Retrieve all lines below that have the string "suffice".

________________

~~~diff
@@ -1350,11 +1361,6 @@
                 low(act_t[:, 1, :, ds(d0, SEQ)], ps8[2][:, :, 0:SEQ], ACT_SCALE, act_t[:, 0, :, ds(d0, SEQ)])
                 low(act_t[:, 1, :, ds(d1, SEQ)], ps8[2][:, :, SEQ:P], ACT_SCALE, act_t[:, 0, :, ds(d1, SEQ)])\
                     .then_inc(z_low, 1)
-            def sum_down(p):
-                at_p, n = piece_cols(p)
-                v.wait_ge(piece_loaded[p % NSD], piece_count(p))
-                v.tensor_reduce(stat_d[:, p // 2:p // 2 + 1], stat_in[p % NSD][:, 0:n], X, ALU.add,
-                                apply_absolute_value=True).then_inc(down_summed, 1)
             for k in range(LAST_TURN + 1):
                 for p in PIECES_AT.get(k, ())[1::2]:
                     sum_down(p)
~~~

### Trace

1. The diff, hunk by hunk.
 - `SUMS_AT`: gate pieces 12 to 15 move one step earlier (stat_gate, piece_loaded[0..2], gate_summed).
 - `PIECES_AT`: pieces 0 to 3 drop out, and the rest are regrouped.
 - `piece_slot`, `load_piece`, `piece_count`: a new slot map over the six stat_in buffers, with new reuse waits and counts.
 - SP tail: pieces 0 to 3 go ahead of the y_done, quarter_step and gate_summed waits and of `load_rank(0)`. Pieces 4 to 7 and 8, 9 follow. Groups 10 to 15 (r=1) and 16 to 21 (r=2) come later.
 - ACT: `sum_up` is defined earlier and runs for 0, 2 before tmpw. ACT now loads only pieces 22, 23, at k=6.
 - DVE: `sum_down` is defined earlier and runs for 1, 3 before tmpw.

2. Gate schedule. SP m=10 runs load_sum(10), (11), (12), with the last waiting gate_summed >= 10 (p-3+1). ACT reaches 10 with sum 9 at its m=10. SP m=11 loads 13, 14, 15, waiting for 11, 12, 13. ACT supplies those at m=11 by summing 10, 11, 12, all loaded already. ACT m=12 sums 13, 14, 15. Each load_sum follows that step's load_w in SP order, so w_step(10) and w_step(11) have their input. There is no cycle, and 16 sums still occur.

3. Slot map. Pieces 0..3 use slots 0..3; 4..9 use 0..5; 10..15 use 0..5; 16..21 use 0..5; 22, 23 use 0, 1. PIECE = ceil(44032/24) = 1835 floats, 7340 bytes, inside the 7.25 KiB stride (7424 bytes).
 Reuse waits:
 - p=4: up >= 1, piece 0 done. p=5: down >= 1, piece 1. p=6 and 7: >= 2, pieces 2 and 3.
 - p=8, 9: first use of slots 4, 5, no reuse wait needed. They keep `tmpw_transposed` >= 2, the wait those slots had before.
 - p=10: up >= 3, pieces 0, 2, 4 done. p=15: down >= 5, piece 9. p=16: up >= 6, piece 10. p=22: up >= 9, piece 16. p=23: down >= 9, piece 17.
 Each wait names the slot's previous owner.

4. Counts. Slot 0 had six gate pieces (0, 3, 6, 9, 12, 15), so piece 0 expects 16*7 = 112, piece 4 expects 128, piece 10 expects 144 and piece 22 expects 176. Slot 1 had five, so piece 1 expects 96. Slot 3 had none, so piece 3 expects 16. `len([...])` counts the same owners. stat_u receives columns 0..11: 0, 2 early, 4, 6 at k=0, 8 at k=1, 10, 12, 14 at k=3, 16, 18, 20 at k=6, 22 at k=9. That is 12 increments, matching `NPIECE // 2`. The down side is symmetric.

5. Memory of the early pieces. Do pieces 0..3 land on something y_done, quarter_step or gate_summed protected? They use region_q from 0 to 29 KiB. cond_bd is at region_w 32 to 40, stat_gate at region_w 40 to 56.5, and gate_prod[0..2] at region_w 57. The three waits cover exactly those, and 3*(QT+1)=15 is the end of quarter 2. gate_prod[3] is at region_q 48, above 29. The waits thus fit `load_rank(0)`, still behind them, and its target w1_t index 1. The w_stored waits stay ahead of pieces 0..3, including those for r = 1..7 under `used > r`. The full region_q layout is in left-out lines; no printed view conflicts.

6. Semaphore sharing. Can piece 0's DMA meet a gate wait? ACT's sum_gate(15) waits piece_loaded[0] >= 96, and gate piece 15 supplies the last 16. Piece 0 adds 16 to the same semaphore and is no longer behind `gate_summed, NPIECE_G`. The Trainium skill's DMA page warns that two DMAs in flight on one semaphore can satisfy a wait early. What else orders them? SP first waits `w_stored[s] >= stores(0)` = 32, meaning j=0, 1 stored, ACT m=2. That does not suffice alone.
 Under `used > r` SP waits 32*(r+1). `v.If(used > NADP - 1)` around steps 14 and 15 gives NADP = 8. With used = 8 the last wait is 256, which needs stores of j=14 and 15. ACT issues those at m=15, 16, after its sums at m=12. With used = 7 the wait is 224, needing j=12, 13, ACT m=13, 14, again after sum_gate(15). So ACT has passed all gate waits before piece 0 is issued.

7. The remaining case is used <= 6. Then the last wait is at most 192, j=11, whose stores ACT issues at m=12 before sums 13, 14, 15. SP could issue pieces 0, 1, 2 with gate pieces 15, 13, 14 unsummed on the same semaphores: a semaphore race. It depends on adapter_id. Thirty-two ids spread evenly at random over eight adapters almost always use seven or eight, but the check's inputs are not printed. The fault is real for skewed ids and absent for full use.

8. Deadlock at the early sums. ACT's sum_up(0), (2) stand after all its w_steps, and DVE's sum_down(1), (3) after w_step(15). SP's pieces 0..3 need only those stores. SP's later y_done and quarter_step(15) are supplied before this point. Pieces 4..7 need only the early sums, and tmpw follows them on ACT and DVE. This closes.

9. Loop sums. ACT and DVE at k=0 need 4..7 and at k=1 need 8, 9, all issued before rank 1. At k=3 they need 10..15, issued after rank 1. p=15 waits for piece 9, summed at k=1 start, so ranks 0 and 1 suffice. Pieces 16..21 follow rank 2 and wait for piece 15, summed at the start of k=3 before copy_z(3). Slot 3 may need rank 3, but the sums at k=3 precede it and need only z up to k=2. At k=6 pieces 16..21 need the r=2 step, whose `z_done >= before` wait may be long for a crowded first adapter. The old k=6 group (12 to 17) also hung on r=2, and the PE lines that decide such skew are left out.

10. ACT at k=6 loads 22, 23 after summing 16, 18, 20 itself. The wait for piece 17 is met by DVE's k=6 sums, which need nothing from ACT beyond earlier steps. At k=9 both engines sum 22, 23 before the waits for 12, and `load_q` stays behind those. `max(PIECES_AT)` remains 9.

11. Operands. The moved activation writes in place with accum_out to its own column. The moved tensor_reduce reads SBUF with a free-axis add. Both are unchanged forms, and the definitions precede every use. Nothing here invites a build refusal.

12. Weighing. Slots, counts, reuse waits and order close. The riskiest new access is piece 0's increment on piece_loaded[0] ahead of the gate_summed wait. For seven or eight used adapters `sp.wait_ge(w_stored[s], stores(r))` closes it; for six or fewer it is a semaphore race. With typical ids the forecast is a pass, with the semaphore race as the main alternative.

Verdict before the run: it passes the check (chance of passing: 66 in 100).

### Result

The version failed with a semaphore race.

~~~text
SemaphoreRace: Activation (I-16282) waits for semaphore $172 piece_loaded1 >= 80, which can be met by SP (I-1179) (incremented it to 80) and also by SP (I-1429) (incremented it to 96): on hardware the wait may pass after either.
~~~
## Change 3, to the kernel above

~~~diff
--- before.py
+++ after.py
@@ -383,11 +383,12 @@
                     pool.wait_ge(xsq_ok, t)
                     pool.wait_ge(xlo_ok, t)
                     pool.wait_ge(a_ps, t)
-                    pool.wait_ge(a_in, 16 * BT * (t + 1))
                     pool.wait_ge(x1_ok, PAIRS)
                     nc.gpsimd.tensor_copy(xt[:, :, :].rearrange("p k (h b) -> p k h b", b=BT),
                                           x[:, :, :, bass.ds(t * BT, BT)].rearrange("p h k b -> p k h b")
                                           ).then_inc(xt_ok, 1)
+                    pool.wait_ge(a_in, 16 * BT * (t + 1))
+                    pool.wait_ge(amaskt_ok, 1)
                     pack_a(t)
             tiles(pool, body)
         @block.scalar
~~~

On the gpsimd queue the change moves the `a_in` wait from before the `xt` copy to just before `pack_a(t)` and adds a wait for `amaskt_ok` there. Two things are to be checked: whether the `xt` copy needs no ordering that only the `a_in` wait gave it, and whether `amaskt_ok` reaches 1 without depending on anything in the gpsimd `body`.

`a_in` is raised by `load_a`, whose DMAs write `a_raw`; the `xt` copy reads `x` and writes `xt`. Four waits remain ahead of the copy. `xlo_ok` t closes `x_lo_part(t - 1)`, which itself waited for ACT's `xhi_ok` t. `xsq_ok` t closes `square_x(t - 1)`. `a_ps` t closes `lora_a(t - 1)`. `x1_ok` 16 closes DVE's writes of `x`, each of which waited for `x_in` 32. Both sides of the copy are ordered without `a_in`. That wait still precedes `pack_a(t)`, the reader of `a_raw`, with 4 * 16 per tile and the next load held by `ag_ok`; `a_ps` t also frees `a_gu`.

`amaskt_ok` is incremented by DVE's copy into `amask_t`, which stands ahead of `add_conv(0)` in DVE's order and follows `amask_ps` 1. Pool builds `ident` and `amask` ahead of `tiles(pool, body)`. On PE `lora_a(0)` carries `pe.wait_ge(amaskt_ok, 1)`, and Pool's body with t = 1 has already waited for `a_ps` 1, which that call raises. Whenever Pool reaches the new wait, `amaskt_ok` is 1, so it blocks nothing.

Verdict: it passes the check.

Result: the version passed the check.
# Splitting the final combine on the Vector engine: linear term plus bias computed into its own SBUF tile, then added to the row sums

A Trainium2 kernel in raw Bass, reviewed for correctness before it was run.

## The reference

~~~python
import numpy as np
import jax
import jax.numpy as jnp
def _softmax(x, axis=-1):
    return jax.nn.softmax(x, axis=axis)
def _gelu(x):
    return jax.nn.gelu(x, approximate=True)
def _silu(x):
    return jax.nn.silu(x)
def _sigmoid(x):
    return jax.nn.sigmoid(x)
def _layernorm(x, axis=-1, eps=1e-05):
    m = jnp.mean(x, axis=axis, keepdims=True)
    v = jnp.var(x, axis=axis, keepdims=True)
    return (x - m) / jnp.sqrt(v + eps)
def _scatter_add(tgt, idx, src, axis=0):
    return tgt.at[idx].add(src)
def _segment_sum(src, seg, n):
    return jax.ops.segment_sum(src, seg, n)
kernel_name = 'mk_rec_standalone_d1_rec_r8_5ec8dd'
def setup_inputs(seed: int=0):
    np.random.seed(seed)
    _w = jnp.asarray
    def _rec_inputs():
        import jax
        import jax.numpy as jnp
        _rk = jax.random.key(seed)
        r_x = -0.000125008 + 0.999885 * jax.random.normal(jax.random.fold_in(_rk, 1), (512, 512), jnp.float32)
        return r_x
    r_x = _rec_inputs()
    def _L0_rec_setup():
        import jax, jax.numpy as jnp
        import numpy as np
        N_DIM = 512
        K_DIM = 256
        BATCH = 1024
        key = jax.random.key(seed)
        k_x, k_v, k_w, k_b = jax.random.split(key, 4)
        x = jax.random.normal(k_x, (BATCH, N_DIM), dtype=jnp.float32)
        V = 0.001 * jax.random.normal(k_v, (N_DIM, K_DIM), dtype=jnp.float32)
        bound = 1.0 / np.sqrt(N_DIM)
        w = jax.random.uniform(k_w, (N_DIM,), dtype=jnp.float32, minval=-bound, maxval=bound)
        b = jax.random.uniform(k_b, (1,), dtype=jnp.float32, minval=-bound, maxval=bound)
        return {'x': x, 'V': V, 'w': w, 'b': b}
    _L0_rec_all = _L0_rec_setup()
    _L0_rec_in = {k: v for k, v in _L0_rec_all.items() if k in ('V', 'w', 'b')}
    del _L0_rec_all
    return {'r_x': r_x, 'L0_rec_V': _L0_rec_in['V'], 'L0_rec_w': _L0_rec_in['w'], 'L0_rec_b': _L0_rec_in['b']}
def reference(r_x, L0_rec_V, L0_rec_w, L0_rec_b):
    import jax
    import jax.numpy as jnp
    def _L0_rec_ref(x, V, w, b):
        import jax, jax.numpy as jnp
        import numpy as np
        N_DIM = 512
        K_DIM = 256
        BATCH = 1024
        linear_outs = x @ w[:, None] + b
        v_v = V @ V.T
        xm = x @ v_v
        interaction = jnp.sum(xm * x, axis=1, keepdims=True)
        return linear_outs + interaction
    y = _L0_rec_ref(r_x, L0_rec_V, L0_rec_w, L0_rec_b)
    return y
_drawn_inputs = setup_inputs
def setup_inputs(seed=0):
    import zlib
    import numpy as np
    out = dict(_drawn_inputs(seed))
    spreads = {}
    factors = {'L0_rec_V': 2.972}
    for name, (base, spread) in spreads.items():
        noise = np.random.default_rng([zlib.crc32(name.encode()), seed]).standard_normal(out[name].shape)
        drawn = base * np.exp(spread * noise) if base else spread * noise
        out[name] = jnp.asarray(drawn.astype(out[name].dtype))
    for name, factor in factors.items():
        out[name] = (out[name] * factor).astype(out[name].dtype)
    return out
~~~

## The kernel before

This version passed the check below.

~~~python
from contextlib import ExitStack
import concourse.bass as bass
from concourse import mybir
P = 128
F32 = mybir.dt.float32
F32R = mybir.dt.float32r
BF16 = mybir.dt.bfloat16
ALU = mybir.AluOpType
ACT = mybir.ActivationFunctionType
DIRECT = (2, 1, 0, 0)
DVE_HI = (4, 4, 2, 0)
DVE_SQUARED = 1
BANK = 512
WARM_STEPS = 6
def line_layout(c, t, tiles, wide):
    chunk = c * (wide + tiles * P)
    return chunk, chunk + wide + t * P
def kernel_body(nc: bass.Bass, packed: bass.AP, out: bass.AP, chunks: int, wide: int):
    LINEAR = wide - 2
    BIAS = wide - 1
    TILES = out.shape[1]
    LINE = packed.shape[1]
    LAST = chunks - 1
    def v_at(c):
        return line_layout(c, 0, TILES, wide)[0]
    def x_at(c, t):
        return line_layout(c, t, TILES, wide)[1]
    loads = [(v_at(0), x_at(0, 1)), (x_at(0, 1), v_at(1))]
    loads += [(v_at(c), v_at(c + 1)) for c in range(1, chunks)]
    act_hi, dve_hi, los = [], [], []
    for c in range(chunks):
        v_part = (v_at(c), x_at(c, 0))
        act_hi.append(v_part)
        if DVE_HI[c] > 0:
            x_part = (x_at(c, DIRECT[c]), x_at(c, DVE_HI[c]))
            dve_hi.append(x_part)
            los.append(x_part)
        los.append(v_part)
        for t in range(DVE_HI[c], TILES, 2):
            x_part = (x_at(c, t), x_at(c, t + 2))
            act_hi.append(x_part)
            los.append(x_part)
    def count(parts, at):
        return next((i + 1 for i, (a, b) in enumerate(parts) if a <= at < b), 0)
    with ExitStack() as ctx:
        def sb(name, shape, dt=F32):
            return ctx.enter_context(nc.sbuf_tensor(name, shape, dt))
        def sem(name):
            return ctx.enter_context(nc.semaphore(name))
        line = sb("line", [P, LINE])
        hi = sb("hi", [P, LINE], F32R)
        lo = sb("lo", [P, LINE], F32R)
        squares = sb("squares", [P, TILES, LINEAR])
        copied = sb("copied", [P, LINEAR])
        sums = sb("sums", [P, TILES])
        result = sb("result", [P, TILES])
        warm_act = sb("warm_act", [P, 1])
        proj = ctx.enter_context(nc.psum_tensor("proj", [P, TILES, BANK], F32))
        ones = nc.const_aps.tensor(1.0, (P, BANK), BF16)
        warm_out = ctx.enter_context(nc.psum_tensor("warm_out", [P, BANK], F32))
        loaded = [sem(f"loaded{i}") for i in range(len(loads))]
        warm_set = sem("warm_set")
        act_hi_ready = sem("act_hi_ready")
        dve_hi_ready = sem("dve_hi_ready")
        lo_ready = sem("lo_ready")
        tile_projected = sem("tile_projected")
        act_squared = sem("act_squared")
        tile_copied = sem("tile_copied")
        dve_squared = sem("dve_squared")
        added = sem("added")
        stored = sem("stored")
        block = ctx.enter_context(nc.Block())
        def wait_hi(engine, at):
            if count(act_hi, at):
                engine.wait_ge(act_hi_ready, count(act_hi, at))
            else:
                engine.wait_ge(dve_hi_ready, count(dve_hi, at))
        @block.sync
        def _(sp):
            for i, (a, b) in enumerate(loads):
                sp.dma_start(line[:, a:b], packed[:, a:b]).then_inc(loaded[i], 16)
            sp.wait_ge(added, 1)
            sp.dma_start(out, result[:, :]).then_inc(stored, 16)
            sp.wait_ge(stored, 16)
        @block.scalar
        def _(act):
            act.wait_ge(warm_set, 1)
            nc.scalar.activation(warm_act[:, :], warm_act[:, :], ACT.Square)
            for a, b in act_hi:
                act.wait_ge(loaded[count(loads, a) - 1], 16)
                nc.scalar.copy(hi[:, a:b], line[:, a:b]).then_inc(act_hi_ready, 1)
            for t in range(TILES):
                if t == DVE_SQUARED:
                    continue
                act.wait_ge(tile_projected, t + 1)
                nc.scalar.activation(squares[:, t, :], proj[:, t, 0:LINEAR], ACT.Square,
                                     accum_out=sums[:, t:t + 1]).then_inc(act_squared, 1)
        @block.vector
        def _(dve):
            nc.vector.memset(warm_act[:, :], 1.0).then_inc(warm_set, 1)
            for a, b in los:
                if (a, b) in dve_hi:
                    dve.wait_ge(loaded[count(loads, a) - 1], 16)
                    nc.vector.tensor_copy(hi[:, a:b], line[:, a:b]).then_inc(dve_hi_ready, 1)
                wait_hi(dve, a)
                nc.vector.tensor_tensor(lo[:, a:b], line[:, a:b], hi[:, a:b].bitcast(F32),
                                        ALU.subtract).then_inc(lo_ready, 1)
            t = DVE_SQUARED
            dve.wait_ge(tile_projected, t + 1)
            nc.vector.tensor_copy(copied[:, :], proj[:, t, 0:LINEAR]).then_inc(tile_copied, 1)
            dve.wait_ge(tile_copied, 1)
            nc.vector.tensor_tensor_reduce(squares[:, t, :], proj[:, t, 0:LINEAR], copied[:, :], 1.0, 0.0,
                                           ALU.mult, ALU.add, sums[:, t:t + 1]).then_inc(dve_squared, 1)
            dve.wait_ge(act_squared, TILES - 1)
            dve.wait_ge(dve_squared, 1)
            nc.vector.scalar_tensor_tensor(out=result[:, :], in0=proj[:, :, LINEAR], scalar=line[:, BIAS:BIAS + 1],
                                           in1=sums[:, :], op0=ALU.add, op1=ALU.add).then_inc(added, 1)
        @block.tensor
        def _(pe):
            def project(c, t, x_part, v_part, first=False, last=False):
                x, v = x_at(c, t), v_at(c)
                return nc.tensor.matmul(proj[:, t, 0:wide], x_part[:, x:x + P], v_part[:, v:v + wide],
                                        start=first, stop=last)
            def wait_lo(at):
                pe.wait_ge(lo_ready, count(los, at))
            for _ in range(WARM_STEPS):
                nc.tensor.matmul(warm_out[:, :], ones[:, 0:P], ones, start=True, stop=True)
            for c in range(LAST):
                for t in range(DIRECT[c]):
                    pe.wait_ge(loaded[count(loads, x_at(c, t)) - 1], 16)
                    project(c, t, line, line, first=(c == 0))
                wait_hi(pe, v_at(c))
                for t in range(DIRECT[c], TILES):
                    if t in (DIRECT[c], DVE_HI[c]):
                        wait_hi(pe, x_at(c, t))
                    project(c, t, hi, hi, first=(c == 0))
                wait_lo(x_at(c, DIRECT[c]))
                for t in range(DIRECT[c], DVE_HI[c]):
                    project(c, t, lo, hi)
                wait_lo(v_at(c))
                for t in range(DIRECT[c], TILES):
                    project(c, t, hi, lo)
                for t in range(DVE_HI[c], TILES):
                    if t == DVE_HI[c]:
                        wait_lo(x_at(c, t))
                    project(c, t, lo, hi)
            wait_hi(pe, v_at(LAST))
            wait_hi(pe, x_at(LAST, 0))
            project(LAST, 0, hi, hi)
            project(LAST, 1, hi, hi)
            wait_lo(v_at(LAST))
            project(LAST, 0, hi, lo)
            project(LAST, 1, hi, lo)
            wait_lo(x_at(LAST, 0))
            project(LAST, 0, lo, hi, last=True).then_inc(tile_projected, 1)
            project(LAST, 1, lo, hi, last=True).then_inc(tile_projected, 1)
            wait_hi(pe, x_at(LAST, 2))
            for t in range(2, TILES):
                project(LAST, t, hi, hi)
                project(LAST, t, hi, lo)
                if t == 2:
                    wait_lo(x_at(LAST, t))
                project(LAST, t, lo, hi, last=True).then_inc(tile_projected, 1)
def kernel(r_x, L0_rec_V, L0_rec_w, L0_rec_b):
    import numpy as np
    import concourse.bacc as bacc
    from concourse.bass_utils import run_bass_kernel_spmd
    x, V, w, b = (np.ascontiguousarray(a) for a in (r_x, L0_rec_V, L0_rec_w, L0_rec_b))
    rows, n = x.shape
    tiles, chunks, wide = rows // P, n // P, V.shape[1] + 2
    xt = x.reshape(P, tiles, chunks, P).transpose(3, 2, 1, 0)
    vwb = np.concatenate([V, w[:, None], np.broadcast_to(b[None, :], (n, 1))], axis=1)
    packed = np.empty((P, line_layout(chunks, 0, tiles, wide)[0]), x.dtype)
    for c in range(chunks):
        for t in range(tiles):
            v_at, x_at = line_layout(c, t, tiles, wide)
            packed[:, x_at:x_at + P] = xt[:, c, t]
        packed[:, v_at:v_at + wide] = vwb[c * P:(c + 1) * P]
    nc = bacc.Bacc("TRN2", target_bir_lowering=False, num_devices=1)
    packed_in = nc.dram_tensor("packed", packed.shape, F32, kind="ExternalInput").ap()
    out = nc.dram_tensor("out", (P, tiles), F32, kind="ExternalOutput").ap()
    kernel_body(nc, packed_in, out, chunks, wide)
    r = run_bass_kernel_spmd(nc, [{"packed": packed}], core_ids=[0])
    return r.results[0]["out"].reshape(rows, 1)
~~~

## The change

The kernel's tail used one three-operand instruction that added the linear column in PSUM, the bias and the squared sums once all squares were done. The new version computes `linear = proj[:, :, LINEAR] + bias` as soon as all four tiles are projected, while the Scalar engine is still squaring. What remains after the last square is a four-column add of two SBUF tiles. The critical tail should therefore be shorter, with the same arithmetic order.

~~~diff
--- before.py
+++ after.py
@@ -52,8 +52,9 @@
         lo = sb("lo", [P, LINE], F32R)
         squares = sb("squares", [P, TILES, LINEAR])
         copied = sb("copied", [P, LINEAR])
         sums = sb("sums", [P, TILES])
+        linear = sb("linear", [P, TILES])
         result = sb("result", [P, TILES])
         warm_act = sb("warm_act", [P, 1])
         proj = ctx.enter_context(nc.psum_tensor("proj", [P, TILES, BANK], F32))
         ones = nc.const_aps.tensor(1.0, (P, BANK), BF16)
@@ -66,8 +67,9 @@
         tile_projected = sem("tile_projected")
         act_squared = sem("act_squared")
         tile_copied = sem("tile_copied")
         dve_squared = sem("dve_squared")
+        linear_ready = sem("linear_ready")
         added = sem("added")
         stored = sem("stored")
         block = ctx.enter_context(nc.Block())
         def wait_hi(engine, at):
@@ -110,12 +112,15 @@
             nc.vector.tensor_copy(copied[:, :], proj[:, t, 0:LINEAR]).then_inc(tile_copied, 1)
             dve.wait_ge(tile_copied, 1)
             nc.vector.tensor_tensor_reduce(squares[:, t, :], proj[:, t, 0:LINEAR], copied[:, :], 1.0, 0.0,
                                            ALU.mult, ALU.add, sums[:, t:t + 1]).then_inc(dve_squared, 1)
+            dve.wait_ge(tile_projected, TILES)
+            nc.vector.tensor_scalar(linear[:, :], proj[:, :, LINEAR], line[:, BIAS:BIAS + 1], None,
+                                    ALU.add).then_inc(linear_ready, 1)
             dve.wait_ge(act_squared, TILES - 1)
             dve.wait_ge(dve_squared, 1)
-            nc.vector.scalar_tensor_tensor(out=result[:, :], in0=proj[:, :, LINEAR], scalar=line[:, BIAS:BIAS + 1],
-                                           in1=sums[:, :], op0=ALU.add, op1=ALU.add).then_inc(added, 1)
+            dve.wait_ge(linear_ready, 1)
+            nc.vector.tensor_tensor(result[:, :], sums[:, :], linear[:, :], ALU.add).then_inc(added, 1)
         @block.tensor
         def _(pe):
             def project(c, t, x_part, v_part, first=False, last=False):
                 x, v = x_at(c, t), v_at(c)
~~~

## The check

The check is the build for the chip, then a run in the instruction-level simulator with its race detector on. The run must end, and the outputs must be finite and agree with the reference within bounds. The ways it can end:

________________

__RESULT FOR THIS EXERCISE__
6. Semaphore sharing. Can piece 0's DMA meet a gate wait? ACT's sum_gate(15) waits piece_loaded[0] >= 96, and gate piece 15 supplies the last 16. Piece 0 adds 16 to the same semaphore and is no longer behind `gate_summed, NPIECE_G`. The Trainium skill's DMA page warns that two DMAs in flight on one semaphore can satisfy a wait early. What else orders them? SP first waits `w_stored[s] >= stores(0)` = 32, meaning j=0, 1 stored, ACT m=2. That does not suffice alone.
9. Loop sums. ACT and DVE at k=0 need 4..7 and at k=1 need 8, 9, all issued before rank 1. At k=3 they need 10..15, issued after rank 1. p=15 waits for piece 9, summed at k=1 start, so ranks 0 and 1 suffice. Pieces 16..21 follow rank 2 and wait for piece 15, summed at the start of k=3 before copy_z(3). Slot 3 may need rank 3, but the sums at k=3 precede it and need only z up to k=2. At k=6 pieces 16..21 need the r=2 step, whose `z_done >= before` wait may be long for a crowded first adapter. The old k=6 group (12 to 17) also hung on r=2, and the PE lines that decide such skew are left out.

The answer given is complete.